Otros libros suyos son Cuaderno del Sur, Esos rostros que asoman en la multitud, Homenajes, Siete árboles contra el atardecer, El indio y el violín, Tun-la Ronda del año (Poemas para un calendario) y la trilogía poética Libro de las profecías, Libro de los epigramas y Personaje.

Entre sus ensayos figuran Hacia la Cruz del Sur (1936), Breviario Imperial (1940), Promisión de México (1945), Entre la Cruz y la Espada (1946), El nicaragüense (1967), Introducción a la literatura nicaragüense y otros ensayos, Otro rapto de Europa y Torres de Dios.

Como dramaturgo es autor de El árbol seco y Satanás entra en escena.

El de los mil oficios Este artista destacó como poeta, prosista, dramaturgo y pensador.
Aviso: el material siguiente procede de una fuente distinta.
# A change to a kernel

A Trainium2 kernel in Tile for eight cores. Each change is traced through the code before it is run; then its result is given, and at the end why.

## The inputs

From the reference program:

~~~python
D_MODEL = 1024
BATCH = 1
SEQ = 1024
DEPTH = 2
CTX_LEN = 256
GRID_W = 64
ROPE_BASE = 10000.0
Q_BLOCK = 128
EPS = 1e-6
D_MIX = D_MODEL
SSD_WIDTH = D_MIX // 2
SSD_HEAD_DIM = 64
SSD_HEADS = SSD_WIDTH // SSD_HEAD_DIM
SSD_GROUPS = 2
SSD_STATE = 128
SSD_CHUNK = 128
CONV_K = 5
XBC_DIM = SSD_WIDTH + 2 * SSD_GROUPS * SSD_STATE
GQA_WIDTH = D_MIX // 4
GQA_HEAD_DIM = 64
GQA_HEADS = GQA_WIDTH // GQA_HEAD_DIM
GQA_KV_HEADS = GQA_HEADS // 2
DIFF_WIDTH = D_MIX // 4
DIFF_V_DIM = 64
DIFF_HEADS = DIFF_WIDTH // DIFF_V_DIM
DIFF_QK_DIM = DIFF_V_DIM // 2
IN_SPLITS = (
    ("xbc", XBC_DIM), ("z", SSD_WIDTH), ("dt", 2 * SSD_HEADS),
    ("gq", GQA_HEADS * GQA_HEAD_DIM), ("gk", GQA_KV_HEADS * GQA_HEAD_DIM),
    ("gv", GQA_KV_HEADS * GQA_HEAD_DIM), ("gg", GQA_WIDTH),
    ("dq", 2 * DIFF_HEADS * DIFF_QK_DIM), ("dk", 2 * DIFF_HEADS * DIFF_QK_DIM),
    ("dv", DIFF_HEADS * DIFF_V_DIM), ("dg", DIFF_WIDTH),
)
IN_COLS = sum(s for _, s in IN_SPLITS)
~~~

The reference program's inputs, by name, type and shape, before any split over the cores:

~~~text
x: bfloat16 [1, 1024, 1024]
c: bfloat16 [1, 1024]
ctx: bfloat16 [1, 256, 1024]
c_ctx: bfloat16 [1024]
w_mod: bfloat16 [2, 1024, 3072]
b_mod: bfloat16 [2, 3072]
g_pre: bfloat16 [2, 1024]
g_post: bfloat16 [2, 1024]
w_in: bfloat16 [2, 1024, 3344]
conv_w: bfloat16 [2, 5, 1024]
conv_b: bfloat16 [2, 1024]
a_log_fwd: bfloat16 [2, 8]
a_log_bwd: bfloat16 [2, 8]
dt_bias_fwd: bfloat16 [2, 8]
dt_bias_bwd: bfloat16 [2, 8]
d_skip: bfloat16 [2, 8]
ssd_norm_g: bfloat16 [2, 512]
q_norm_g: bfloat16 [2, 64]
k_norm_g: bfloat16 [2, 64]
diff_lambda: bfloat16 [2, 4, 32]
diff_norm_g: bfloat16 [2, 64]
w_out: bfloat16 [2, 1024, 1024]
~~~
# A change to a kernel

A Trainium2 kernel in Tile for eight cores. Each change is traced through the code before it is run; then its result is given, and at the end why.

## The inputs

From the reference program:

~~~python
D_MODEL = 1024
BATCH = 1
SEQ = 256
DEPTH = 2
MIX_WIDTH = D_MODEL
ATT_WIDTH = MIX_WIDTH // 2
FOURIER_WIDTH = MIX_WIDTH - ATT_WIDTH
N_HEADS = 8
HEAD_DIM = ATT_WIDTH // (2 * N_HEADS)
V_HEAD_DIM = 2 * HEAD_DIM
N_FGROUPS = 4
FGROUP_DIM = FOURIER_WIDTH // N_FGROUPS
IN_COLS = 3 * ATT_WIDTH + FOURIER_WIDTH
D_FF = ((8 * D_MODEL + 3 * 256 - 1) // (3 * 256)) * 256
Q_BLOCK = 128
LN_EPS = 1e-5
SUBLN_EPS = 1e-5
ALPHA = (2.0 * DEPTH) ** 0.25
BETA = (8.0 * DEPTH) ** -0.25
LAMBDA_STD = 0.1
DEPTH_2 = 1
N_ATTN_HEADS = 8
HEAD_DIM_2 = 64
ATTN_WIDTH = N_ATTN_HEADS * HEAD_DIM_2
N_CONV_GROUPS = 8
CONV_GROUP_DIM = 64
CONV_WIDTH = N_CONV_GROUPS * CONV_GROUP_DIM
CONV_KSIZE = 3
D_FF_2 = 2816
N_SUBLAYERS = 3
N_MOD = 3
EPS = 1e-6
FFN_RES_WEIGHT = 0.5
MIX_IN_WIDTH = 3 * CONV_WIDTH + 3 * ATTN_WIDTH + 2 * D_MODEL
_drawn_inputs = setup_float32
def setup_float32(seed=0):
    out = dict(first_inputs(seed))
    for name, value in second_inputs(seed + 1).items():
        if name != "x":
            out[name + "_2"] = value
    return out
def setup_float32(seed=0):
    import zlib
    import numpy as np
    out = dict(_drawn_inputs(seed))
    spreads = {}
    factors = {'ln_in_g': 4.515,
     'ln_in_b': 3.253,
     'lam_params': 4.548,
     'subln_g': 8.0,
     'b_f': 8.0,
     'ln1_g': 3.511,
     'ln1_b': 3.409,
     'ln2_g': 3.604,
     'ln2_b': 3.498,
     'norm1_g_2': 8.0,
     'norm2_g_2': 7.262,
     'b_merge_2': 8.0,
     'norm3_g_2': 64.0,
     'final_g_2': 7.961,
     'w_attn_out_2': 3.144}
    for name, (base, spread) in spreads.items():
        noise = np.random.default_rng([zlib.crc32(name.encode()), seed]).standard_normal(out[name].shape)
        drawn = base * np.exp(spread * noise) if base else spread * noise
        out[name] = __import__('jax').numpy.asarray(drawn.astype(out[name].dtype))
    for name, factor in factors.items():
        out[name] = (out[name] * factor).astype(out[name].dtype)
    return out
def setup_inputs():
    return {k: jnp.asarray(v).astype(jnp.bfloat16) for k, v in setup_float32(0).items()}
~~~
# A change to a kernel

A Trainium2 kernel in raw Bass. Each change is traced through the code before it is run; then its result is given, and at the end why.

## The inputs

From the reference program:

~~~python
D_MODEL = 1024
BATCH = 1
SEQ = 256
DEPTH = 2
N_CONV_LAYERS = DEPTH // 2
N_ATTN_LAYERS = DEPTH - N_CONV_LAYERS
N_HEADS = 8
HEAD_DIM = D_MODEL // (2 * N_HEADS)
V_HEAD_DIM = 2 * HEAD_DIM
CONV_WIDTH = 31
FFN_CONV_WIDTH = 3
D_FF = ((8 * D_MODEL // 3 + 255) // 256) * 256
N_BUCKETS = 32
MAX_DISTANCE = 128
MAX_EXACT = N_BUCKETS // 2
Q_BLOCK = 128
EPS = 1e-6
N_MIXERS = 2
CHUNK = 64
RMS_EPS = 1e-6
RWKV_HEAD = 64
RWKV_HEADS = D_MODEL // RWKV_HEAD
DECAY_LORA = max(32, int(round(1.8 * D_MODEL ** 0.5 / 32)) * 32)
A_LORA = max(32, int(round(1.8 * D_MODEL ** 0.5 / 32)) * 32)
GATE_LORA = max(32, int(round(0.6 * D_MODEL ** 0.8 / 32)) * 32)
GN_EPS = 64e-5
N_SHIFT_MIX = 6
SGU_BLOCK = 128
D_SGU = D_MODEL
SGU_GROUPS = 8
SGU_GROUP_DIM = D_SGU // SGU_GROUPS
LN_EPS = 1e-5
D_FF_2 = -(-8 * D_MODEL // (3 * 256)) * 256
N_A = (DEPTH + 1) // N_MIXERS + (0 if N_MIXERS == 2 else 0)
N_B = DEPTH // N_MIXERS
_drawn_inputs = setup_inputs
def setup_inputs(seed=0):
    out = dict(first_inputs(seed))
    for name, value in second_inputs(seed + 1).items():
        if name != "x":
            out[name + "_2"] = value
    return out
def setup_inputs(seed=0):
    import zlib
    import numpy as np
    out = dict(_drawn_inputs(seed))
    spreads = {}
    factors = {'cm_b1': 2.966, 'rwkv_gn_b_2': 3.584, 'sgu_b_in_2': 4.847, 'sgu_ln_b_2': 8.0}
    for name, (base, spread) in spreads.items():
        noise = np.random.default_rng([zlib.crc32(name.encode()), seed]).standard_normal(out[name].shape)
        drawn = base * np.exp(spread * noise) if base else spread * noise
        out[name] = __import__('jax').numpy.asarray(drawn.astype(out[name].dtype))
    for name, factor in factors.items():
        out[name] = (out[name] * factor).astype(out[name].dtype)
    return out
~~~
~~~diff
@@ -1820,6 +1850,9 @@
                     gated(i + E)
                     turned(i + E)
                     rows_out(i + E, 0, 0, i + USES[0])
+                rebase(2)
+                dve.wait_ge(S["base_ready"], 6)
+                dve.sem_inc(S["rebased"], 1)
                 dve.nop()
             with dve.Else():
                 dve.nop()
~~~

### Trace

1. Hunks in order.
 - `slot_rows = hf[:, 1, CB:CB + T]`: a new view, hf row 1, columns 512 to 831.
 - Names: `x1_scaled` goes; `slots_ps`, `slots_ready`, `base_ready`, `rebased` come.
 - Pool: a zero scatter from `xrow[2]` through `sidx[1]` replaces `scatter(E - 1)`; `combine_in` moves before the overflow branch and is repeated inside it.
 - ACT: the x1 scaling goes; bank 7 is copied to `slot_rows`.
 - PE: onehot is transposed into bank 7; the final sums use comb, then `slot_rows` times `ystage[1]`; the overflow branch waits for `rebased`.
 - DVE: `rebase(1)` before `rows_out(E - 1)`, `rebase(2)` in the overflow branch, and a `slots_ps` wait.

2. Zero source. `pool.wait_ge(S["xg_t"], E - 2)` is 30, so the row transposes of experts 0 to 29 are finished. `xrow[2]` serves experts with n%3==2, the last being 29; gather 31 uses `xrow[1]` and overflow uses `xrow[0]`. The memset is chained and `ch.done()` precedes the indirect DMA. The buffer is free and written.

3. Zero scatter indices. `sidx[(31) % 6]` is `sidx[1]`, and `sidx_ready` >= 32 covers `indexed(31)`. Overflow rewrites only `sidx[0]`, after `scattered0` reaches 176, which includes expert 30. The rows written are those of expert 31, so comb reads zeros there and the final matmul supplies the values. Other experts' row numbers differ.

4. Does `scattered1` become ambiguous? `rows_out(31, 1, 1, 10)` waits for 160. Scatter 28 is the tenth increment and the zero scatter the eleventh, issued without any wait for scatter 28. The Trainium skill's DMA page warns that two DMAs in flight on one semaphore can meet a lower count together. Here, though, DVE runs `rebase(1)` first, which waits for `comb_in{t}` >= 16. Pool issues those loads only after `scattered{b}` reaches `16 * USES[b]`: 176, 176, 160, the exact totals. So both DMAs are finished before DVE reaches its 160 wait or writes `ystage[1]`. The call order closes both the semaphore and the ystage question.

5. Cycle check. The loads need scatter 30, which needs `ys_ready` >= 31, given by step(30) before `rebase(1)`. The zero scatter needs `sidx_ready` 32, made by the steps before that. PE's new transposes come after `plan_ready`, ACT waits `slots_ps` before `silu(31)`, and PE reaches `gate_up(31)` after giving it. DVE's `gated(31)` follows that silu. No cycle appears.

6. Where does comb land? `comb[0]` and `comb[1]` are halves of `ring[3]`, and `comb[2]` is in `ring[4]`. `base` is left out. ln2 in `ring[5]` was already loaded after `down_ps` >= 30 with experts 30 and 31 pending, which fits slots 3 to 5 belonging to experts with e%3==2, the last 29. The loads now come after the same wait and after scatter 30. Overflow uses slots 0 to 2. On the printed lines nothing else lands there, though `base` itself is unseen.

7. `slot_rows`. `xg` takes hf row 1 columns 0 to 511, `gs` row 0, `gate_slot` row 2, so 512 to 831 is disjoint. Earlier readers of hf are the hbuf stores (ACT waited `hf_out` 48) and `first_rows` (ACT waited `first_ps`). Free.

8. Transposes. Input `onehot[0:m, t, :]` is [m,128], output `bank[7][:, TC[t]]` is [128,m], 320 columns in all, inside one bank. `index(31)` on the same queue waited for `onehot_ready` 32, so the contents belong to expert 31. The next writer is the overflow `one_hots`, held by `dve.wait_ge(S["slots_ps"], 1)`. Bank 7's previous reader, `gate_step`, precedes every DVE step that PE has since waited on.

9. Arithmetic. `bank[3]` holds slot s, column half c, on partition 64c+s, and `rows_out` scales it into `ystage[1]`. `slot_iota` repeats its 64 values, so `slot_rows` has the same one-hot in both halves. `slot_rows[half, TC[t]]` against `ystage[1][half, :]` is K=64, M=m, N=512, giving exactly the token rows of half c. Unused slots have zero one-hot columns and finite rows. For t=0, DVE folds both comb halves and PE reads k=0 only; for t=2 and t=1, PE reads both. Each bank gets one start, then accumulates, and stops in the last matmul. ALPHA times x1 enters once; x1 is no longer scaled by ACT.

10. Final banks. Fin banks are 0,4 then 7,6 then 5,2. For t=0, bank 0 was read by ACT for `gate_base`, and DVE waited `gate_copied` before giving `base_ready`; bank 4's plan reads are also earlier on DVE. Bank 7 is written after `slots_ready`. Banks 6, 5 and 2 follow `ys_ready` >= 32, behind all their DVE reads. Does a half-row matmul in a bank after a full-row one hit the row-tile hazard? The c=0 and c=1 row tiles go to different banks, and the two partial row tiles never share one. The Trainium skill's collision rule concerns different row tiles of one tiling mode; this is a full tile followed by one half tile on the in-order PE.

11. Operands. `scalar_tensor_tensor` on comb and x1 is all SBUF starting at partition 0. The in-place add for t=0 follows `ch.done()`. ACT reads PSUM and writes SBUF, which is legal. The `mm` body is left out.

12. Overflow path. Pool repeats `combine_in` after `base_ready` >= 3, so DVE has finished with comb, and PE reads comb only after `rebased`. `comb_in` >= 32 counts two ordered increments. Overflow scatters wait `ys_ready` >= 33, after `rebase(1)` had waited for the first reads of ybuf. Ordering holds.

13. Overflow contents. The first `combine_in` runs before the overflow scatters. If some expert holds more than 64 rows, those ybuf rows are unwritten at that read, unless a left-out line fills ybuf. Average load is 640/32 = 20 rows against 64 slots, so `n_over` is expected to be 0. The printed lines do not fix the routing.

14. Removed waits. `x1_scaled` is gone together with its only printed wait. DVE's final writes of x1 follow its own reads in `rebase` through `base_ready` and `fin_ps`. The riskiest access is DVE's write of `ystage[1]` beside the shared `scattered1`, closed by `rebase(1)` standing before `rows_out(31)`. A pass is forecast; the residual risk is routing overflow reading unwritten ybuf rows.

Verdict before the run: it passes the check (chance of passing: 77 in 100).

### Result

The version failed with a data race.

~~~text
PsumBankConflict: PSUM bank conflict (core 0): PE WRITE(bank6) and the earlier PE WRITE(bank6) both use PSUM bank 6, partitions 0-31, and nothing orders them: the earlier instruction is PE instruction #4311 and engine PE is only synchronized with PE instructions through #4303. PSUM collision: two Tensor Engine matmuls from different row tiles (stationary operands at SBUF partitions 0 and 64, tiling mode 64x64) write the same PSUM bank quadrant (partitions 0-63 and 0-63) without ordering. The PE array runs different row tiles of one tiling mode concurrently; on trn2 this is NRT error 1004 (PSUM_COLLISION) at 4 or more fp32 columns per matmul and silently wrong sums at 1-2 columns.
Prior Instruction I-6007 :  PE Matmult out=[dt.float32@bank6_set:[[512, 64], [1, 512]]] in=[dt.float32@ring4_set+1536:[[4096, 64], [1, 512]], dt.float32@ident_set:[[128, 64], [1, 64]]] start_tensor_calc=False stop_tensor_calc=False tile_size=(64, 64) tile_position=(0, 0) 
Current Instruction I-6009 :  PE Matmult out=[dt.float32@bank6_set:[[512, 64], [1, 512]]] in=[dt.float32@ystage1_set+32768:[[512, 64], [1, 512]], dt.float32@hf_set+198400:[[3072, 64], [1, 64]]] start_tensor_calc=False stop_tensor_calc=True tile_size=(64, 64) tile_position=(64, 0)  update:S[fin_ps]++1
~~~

Su obra ha sido traducida a varios idiomas, entre otros, el inglés, el italiano y el alemán.

Además de todo esto, también se dio a conocer como periodista y director del periódico La Prensa, órgano opositor al gobierno de la familia Somoza (1934-1979) y del Frente Sandinista de Liberación Nacional (FSLN) de 1979 a 1990.

Cuadra también dirigió La reacción, Trinchera y fundó y dirigió La Vanguardia. Más tarde sería director del suplemento La Prensa Literaria y de la revista El pez y la serpiente.

Adicionalmente, fue agricultor, ganadero, maderero, además de un prolífico pintor, expresión esta que ha quedado reflejada en muchos de sus libros, que ilustró con sus dibujos.

También se dedicó a la política, siendo diputado de las Cortes. Asimismo, y de forma provisional, fue encargado de Negocios de Nicaragua en España, hasta la llegada de su padre, Carlos Cuadra Pasos, titular de la Legación de Managua, en este país.

Estudió derecho hasta cuarto año. Vivió en España y en México en la década de los 40. En 1946, ocupó la Presidencia del Instituto de Cultura Iberoamericano.

Cuadra, al momento de fallecer era director de la Academia Nicaragüense de la Lengua correspondiente de la Española.

Se casó con Adilia Bendaña que le sobrevive y deja cinco hijos.